Los años de la peste, de las noches sin día, de la desesperanza. Los años de Rodrigo D. No Futuro, de una ciudad sin horizonte, del colapso social. Medellín, después del esplendor industrial de gran parte del siglo XX, agonizaba a finales de los años ochenta y comienzos de los noventa.
En su momento más complejo y haciendo de tripas, corazón, la dirigencia y la sociedad cerraron filas para sacar adelante el proyecto que comenzó su transformación urbana. La región superó los dilatados pleitos con el consorcio constructor, empeñó parte de sus impuestos hasta el 2083 y padeció la parálisis de las obras durante 38 meses para finalmente ver a rodar su tren tras 12 años de construcción.
Los rieles de la líneas A y B del metro fueron los canales por los que la ‘cultura metro’ comenzó a implantarse en la ciudad.

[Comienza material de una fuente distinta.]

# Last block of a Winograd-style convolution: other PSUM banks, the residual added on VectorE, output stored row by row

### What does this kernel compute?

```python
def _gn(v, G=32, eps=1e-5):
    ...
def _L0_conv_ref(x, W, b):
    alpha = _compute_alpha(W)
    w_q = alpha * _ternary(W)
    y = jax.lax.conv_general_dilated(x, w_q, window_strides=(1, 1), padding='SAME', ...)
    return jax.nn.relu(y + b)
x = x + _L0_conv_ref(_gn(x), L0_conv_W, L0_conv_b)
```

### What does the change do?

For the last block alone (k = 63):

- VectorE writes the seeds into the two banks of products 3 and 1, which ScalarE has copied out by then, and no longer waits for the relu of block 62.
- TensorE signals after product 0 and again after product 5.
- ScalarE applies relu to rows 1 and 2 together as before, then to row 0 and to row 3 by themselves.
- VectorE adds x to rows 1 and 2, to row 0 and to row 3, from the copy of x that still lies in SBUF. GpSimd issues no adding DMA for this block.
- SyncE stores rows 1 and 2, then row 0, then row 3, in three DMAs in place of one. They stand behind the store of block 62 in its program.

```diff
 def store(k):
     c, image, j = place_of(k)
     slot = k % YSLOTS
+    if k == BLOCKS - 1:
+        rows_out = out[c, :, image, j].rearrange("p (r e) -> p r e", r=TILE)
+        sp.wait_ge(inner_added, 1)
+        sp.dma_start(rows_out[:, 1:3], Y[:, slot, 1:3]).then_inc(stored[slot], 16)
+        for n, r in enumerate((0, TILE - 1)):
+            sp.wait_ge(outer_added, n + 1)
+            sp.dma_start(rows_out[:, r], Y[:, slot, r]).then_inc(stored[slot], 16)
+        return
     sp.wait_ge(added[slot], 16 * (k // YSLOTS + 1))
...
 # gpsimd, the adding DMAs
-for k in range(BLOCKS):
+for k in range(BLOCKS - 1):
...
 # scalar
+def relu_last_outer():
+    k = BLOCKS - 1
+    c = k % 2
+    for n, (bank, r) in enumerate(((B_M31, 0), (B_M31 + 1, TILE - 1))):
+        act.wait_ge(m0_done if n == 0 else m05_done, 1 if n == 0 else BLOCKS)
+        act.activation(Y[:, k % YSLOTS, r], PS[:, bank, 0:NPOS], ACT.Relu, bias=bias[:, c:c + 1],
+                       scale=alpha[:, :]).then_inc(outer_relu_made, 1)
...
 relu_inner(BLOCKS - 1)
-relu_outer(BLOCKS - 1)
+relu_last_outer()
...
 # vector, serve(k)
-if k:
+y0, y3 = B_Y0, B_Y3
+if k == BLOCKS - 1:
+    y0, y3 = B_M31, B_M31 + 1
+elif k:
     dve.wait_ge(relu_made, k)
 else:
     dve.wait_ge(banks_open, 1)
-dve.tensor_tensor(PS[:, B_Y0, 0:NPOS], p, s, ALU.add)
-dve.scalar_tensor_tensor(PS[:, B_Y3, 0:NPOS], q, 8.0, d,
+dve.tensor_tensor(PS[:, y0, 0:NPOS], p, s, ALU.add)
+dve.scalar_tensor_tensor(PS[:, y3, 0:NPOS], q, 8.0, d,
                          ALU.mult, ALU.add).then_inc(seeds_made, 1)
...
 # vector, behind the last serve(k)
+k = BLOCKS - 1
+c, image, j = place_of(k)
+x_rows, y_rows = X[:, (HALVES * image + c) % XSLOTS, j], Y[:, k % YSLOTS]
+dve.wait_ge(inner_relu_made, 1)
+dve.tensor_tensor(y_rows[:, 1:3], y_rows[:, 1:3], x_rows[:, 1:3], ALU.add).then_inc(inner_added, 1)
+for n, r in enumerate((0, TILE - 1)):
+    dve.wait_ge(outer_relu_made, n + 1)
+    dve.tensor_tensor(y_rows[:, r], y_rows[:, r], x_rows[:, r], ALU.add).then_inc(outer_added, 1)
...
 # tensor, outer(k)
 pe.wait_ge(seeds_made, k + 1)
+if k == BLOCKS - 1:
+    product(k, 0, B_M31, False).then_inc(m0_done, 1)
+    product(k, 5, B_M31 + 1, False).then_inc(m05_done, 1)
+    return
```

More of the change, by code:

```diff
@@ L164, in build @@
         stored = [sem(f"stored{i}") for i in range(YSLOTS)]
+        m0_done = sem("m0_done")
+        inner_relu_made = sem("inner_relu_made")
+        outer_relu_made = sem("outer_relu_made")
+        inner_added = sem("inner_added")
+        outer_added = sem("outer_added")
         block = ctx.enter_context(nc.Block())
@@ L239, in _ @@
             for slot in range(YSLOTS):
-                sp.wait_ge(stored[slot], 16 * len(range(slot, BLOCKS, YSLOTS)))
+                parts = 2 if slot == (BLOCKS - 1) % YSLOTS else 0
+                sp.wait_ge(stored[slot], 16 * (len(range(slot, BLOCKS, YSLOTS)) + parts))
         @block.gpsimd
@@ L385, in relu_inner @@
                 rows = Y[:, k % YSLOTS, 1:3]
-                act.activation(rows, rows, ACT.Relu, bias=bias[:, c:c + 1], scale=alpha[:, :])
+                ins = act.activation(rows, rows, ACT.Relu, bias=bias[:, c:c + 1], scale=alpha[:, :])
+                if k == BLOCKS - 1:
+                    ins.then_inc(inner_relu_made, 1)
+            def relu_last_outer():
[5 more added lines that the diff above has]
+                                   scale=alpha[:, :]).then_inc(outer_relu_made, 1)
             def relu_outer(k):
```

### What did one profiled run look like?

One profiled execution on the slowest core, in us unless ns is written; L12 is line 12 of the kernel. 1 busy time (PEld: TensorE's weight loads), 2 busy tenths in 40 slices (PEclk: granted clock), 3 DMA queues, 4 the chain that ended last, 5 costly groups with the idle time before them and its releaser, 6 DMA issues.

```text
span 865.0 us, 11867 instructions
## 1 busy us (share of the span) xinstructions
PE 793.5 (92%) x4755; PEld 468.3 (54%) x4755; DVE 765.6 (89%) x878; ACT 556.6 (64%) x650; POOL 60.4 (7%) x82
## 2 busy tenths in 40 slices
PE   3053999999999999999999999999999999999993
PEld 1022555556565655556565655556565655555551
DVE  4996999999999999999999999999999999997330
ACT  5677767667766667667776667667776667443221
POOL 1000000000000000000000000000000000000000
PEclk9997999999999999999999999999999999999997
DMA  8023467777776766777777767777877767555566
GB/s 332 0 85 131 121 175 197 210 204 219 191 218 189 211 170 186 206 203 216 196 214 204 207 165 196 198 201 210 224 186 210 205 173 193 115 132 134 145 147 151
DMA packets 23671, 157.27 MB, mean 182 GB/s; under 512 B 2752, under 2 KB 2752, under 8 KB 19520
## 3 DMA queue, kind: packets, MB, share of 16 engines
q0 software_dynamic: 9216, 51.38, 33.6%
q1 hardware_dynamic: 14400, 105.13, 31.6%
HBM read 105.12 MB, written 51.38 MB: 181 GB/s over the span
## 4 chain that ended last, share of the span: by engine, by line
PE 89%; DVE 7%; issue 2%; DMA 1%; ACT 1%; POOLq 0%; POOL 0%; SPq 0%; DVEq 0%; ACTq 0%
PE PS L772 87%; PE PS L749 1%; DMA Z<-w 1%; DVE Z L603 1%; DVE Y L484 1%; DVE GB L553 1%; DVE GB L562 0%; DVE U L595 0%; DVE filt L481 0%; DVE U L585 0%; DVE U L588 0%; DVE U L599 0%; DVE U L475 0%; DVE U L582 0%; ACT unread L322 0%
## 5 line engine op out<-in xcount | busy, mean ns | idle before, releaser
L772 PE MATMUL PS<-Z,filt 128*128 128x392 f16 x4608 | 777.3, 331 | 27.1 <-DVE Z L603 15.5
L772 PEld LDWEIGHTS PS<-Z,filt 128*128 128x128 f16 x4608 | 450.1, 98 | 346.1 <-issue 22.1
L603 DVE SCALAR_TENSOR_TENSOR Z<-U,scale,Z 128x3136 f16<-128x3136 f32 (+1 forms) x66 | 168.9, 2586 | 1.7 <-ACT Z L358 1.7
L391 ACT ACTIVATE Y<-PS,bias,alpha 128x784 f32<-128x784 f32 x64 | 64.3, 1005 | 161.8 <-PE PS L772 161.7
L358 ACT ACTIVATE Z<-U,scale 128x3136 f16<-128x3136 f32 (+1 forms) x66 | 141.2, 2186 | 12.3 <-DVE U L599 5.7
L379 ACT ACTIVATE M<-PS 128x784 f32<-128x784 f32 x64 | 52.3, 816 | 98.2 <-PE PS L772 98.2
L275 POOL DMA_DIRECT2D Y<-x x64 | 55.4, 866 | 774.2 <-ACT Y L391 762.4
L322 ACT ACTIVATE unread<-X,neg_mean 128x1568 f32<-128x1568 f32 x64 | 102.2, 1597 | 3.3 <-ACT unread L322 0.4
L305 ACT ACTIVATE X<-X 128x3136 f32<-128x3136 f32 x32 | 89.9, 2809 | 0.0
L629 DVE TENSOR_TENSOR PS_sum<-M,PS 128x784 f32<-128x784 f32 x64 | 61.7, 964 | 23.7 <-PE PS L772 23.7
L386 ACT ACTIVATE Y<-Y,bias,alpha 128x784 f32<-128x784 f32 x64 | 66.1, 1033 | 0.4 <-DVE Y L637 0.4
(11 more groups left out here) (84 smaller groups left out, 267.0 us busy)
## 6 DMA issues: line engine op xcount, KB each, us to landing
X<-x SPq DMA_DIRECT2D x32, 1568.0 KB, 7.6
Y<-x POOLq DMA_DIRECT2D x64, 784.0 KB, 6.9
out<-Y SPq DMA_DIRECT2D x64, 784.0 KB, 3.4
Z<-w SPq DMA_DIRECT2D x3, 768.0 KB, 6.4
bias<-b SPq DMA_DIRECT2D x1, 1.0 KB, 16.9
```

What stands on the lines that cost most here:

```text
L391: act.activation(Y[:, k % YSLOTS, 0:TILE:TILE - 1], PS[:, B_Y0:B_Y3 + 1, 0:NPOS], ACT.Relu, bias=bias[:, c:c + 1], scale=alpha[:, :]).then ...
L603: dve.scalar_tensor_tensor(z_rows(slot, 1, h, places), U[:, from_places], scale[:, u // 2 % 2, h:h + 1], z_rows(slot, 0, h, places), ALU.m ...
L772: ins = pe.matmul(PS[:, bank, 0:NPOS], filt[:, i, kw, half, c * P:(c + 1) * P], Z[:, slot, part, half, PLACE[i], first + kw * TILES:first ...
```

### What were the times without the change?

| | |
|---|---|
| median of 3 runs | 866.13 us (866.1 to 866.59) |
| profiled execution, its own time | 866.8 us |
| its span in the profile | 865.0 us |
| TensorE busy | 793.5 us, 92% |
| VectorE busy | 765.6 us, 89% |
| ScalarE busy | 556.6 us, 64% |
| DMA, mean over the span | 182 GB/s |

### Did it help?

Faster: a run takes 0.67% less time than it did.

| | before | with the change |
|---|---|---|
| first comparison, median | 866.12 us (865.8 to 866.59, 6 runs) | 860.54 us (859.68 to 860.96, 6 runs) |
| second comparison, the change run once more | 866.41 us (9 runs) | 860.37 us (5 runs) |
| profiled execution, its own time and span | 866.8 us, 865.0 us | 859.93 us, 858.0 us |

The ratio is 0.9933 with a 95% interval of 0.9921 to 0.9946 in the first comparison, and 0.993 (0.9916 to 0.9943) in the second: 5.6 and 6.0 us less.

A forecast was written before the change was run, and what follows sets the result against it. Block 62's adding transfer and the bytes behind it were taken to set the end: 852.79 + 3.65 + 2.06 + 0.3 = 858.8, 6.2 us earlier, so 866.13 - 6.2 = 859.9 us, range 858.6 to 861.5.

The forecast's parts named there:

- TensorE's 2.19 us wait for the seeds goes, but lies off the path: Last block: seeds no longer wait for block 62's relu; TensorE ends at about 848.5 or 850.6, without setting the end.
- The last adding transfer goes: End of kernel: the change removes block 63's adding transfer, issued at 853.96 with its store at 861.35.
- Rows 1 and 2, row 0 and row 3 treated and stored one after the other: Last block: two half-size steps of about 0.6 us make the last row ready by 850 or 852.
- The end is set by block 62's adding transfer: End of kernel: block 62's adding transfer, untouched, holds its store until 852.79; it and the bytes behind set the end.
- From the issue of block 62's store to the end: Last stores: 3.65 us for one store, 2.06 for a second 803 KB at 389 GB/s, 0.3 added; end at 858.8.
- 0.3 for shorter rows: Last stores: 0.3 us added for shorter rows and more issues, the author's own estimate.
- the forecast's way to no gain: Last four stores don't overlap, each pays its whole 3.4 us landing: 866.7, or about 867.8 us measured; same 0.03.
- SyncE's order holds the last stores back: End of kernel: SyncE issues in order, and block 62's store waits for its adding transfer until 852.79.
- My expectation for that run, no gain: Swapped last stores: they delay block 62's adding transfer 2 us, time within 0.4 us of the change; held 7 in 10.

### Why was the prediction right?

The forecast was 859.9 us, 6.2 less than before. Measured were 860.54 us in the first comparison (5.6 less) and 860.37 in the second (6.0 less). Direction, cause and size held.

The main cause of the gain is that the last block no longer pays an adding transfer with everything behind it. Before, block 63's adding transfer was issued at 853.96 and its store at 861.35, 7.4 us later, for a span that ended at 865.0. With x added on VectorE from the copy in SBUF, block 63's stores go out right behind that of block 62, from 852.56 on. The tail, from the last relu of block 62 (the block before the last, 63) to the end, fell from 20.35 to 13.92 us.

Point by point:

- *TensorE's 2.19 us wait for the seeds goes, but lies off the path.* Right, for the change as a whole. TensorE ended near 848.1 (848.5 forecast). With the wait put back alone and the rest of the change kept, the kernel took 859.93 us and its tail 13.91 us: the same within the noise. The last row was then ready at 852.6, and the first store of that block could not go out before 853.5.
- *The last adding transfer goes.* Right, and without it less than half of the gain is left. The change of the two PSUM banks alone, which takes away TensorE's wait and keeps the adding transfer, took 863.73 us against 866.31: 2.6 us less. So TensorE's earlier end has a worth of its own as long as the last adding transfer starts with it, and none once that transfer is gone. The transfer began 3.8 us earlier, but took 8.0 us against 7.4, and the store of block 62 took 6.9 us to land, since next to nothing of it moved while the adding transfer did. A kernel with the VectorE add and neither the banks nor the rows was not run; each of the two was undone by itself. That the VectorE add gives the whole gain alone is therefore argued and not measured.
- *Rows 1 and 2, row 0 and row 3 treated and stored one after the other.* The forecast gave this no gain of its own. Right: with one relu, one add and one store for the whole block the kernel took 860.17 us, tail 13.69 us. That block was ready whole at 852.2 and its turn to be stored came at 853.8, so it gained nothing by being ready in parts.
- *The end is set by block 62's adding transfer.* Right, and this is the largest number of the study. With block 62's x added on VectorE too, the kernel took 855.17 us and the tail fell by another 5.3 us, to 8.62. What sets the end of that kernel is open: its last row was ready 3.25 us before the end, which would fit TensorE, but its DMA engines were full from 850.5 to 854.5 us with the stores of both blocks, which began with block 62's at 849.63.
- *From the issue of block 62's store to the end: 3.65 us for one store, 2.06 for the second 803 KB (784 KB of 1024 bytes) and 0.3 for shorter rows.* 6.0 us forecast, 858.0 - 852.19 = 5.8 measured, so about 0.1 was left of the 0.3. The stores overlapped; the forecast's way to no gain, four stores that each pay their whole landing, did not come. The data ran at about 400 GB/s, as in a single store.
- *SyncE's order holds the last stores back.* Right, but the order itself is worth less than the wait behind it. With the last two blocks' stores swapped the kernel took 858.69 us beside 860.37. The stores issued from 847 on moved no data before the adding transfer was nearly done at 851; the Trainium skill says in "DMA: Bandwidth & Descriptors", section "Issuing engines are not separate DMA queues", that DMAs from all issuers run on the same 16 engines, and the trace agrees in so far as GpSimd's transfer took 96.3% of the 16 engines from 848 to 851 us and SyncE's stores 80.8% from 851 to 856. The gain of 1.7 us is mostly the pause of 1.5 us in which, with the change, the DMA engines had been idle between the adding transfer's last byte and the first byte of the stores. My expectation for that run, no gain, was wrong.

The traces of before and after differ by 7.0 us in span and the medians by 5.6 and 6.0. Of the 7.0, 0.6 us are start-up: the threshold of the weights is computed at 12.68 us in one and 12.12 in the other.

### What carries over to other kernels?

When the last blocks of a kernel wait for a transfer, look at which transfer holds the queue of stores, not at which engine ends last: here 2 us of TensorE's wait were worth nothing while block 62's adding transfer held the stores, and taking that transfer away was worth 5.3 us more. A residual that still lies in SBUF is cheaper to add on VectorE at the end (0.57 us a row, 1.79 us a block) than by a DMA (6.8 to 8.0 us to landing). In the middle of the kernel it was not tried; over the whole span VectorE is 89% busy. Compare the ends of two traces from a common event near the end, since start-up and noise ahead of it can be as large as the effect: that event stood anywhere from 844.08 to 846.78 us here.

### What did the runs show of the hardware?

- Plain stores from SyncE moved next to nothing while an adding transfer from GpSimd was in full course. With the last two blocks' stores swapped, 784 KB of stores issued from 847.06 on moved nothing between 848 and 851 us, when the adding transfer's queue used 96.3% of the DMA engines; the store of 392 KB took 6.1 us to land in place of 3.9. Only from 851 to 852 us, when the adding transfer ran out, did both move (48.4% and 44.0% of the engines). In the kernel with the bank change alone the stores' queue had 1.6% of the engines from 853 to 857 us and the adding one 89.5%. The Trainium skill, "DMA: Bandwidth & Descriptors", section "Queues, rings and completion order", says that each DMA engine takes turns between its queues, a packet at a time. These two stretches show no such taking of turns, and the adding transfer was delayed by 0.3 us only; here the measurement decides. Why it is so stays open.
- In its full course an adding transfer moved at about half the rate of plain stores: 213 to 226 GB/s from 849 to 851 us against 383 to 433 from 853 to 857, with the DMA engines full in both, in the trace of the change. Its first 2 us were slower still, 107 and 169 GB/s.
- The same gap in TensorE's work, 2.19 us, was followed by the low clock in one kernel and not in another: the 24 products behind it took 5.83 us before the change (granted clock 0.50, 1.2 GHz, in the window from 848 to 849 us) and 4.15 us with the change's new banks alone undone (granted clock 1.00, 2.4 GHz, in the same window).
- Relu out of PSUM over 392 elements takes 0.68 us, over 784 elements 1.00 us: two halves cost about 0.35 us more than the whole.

Ese trazado se desvió e irrumpió en el Centro de la capital de Antioquia, el lugar más caótico de la ciudad hoy, y también hace 20 años. Pasó en frente del Palacio de Justicia, del Museo de Antioquia y de las esculturas redondas y broceadas de Fernando Botero, tal vez el artista colombiano más importante de todos los tiempos.
Pero la historia del metro pasó la página desde el aire. Santo Domingo Savio y San Javier, dos barrios rezagados por la violencia, el desarraigo y el olvido, recuperaron algo de su dignidad e integración por medio de cables aéreos, antes solo pensados para el turismo.